RENEE MONTAGNE, HOST:
Here in California, the big question is how to fairly divide up the state's precious and increasingly scarce water supply. There's a lot at stake for Californians and at stake across the country, meaning your supply of food. That's because most of California's water goes to farms. Here's NPR's Dan Charles.
DAN CHARLES, BYLINE: To understand how you get your hands on lots of water in California, consider the case of Cannon Michael. He grows tomatoes and melons in California's Central Valley. And despite the drought, he'll still grow them this year.
CANNON MICHAEL: Yes, still, I mean, you know, we're thankful for being able to have whatever water that we can. We're thankful to be able to continue some employment for our folks.
CHARLES: He's getting less than half the water he'd receive in a normal year. But still, that's enough to grow crops on about 80 percent of his land. Each acre will get about half a million gallons of water. Michael gets water, and other farmers do not because of history.

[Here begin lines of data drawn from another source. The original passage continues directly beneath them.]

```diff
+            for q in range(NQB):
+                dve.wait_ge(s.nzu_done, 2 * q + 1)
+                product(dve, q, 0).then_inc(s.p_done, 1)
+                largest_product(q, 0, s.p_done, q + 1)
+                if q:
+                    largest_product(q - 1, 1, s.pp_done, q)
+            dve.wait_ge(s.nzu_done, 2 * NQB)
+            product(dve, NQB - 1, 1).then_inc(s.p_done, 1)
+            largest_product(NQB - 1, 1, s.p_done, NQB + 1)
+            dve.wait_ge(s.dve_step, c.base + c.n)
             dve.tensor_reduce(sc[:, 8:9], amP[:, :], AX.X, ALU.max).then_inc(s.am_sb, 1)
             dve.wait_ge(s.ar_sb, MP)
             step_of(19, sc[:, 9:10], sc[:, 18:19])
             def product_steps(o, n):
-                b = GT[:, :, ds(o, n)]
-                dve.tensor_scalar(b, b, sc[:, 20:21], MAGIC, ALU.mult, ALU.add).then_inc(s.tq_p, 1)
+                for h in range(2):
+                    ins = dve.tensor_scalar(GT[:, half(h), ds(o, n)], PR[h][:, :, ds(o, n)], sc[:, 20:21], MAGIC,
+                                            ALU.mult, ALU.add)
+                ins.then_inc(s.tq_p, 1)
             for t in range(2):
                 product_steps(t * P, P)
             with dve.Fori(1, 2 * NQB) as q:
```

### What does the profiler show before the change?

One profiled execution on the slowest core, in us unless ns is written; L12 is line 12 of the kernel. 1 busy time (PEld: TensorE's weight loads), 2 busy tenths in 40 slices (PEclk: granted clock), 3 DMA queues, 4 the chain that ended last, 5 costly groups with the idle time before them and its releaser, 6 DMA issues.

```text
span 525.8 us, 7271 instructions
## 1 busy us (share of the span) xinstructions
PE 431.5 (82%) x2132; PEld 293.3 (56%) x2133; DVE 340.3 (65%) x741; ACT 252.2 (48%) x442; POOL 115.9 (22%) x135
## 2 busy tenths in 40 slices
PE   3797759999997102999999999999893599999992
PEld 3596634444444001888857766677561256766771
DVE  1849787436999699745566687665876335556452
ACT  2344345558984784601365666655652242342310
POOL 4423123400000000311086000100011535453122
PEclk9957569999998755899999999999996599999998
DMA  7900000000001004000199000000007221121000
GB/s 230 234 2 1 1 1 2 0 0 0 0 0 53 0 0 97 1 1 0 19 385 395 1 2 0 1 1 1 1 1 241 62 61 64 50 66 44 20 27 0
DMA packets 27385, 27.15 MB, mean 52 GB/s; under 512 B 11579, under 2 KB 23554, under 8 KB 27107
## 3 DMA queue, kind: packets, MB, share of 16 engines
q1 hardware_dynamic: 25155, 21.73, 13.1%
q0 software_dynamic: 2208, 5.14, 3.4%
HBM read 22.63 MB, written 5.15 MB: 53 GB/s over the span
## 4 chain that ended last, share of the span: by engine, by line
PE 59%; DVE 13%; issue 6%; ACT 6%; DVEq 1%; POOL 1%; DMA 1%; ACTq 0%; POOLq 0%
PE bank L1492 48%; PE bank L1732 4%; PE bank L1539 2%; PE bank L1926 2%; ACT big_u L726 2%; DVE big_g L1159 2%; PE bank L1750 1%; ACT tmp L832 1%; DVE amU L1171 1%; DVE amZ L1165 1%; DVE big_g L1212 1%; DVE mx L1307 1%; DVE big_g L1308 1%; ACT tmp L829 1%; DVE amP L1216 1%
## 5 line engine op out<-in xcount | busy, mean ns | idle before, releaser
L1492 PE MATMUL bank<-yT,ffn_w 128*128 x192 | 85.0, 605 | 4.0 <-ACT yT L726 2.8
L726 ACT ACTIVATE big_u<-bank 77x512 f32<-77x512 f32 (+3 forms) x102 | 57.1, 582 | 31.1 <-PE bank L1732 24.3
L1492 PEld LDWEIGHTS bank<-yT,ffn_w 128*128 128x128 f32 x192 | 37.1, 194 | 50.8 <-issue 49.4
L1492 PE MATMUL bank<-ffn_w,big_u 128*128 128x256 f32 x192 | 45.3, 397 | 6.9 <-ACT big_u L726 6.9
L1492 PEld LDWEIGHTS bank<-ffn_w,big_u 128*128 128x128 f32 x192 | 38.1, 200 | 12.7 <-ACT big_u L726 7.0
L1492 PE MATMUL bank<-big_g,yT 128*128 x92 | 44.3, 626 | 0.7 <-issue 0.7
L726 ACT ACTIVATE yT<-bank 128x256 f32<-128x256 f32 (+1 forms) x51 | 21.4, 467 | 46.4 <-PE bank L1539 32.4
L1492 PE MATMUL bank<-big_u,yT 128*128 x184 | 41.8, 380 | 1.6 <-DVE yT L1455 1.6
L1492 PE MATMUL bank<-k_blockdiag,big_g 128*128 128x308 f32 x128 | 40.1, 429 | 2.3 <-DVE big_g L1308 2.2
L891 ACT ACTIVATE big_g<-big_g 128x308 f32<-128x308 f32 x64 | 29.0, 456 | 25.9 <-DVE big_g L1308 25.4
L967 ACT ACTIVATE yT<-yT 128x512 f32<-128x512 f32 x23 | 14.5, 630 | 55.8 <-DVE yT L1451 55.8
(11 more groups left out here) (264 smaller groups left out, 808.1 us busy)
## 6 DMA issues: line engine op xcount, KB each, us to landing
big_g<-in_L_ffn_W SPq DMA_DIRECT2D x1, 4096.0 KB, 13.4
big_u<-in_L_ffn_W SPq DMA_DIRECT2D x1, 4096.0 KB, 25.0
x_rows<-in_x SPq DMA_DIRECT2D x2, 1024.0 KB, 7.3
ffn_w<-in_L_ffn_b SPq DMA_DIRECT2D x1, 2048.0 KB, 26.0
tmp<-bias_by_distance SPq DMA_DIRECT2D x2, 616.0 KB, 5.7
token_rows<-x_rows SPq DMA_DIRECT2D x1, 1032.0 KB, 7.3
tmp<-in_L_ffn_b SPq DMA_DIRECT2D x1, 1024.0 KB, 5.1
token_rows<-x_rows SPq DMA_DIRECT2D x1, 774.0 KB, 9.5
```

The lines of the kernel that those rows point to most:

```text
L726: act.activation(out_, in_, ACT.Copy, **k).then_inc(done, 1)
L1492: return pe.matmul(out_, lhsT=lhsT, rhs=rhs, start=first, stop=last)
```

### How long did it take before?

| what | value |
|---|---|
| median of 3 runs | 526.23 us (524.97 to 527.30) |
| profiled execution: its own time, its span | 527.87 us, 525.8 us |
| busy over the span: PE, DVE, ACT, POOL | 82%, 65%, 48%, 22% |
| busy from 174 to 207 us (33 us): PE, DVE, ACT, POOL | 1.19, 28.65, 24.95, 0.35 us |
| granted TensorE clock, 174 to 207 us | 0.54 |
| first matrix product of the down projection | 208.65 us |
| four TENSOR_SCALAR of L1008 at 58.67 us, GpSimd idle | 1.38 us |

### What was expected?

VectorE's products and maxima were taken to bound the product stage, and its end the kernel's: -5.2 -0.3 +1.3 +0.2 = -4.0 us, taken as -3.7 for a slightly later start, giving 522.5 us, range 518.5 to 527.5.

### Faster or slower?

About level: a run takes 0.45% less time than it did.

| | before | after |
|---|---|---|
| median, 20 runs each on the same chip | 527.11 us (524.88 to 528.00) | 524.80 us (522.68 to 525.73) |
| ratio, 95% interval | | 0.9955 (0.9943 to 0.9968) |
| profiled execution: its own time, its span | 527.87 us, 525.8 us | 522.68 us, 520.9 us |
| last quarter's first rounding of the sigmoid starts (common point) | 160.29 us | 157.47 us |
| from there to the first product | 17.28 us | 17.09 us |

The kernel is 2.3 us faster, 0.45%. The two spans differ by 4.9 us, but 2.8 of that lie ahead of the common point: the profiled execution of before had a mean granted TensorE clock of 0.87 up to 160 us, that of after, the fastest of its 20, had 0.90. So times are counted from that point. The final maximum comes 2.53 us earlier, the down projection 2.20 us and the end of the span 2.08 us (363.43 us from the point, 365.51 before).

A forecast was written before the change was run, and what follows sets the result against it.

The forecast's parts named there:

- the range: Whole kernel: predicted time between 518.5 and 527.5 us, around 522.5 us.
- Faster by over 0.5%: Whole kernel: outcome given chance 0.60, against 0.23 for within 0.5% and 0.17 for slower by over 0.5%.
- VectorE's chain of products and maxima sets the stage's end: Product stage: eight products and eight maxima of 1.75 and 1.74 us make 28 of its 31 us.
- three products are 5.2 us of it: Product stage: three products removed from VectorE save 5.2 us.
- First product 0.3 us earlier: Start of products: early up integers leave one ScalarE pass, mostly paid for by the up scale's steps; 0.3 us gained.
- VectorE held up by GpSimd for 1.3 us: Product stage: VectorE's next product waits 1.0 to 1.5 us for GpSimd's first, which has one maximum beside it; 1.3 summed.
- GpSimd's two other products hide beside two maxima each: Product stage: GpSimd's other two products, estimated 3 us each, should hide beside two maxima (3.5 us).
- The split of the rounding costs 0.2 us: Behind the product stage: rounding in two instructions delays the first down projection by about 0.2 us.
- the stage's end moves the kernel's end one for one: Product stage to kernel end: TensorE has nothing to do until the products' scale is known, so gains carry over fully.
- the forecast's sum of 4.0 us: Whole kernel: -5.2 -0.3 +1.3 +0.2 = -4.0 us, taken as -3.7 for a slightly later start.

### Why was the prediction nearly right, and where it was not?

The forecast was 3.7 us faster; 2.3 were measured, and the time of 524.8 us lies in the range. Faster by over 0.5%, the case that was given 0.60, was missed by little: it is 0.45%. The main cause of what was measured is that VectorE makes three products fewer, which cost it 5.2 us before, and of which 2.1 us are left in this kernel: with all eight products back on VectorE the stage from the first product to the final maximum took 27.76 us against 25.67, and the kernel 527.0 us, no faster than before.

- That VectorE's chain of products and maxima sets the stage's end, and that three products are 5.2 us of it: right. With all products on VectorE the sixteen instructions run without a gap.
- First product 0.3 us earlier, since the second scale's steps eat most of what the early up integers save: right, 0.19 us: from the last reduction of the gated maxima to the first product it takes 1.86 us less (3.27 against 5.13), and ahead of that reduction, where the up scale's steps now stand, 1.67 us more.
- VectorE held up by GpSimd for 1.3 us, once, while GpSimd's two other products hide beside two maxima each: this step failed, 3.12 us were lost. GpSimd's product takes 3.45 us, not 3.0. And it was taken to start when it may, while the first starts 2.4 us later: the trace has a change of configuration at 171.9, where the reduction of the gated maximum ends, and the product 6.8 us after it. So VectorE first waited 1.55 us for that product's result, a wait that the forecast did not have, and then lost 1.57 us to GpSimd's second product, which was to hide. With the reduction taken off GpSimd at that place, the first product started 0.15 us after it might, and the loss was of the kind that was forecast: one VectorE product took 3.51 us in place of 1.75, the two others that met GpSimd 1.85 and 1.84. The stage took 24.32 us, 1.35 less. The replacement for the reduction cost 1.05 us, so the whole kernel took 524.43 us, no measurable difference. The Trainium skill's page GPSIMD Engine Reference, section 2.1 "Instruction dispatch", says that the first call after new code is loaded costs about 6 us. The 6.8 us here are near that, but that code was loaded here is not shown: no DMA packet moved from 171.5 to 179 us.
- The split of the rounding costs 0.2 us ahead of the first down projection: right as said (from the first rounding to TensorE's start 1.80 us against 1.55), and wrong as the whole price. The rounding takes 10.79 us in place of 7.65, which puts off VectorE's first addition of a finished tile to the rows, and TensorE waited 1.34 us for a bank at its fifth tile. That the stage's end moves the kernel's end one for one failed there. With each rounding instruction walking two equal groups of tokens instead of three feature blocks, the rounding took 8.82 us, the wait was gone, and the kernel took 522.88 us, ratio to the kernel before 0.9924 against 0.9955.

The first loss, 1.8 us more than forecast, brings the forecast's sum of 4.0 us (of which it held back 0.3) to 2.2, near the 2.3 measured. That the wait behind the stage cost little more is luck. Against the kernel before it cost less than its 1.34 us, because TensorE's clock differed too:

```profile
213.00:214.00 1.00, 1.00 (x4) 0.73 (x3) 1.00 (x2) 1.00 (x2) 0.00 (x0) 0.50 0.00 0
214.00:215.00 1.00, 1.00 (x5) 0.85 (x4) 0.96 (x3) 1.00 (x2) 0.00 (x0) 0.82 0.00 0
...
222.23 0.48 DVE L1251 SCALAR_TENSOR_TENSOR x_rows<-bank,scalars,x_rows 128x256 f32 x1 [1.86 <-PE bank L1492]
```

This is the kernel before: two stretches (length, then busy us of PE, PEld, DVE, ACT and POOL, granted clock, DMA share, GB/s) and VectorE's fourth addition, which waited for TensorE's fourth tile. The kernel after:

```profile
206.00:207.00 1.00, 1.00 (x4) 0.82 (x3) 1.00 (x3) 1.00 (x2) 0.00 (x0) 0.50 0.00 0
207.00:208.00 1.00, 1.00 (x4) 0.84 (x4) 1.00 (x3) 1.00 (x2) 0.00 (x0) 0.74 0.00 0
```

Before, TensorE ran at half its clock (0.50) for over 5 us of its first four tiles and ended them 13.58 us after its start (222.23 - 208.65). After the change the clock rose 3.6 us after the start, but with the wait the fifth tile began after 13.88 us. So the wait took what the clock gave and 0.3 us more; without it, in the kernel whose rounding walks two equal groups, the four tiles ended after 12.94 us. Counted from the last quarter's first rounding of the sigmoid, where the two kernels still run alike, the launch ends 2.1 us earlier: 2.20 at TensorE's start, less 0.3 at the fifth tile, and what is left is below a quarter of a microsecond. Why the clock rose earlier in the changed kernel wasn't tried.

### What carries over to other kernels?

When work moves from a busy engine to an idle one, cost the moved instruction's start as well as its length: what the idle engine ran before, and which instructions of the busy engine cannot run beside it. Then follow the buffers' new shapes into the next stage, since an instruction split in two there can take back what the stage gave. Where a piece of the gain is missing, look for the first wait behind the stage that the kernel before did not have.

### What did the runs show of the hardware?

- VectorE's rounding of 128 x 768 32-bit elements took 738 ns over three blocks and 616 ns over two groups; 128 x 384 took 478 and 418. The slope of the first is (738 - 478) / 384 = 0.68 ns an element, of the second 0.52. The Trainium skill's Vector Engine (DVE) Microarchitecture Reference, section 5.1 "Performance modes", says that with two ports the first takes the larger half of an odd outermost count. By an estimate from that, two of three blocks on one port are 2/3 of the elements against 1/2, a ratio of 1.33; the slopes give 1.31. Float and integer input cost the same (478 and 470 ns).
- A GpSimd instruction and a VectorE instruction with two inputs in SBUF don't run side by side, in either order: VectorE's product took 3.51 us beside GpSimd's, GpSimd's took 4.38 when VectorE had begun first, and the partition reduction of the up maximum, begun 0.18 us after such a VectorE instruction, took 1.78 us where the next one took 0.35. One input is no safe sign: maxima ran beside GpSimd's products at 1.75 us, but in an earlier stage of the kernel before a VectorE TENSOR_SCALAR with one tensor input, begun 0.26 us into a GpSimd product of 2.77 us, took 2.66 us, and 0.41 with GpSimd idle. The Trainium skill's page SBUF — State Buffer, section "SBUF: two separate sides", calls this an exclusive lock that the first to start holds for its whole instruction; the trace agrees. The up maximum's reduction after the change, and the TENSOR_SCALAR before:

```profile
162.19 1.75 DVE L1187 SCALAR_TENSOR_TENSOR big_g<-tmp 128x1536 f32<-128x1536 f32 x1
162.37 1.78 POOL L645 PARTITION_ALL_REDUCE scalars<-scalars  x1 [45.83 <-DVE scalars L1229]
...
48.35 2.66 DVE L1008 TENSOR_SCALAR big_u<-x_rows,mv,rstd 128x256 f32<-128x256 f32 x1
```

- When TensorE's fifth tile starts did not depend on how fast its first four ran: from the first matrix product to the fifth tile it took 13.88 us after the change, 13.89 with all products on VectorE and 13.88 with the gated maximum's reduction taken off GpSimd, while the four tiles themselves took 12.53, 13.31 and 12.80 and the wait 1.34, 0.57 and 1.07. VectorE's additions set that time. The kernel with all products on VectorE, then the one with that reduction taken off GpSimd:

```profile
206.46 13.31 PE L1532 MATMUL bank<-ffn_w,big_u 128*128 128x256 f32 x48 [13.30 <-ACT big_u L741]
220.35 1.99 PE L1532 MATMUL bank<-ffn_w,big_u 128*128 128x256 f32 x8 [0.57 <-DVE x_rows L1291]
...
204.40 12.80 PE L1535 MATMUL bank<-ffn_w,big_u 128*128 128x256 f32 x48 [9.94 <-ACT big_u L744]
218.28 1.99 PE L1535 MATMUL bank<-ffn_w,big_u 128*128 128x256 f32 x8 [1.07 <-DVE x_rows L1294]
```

MICHAEL: My great-great-great-grandfather came over from Germany in the 1850s and ended up in a partnership mainly focused on cattle.
CHARLES: That ancestor, Henry Miller, built one of the great ranching empires of the West. It owned huge chunks of land along the San Joaquin River. Henry Miller looked at that river and recognized an opportunity.
MICHAEL: He saw the value of being able to channel some of this water, finding ways to use it to grow feed and to supply communities and those types of things.
CHARLES: By irrigating his land, he got a legal right to use that amount of water on that land forever. And because Miller claimed his water before anybody else, this land, a small piece of which is now Cannon Michael's land, has what's called senior rights to water. So when California decides how to allocate water today, land like this is first in line. Gates are allowed to open on irrigation canals that run through this land and water will flow. On other farms nearby, the gates will stay shut. Leon Szeptycki, executive director of a program called Water in the West at Stanford University, says this first-come, first-served system made sense in the 19th century.
LEON SZEPTYCKI: Because we wanted people to come, settle the land, cultivate the land. And we wanted them to have secure water rights.
CHARLES: It promoted agricultural development, but Szeptycki says it is not a great system when it comes to responding to drought. When water is really scares, he says, you'd think it should go first to ensure public safety and health, then to irrigate the most valuable crops, like almond orchards. In other parts of the economy, prices do this job. When there's a critical shortage of something, whether its gasoline or gold, people bid up the price. Then people who need it less buy less of it. But there's not much of a market for irrigation water, Szeptycki says. If you're first in line for water, it's still pretty cheap.
SZEPTYCKI: And so there's no incentive to be particularly efficient with your water. You know, you're a senior water right holder, you get your water even in times of shortage, you kind of do whatever you want with it.
CHARLES: Some farmers, for instance, are still using that water to grow alfalfa, which needs a lot of water and goes to feed animals. Despite those problems, though, Szeptycki says no government officials are seriously proposing any fundamental change to the water rules because, for farmers, that would be as shocking and disruptive as reshuffling land or income. Vegetable grower Tom Teixeira says you have to understand, we've already paid huge amounts of money to make sure we could get enough water.
TOM TEIXEIRA: We've sought out and acquired land that had good water rights, paid substantially more for that ground than we would've paid for ground that had lesser water rights.
CHARLES: And if you think it would be fair to take the state's water now and divide it up some other way...
TEIXEIRA: Well, maybe we should take everybody's paycheck and say, everybody put it in a pool, and we're going to divide that up evenly. Even though you went to school as a doctor for eight or 10 years and you're making a lot more money than the guy that's driving the school bus, let's take all the money, and then let's divide it up evenly.
CHARLES: That water is our income, he says. So the basic rules governing water are not about to change, but the drought is forcing farmers to change how they use it. They're getting so little water these days, they're using it only on their most valuable crops. They're not growing so much alfalfa anymore. Some farmers are even selling their water to other farmers or even cities that need it more. These changes are happening more slowly than I'd like, says Stanford's Leon Szeptycki, but they are happening. Dan Charles, NPR News.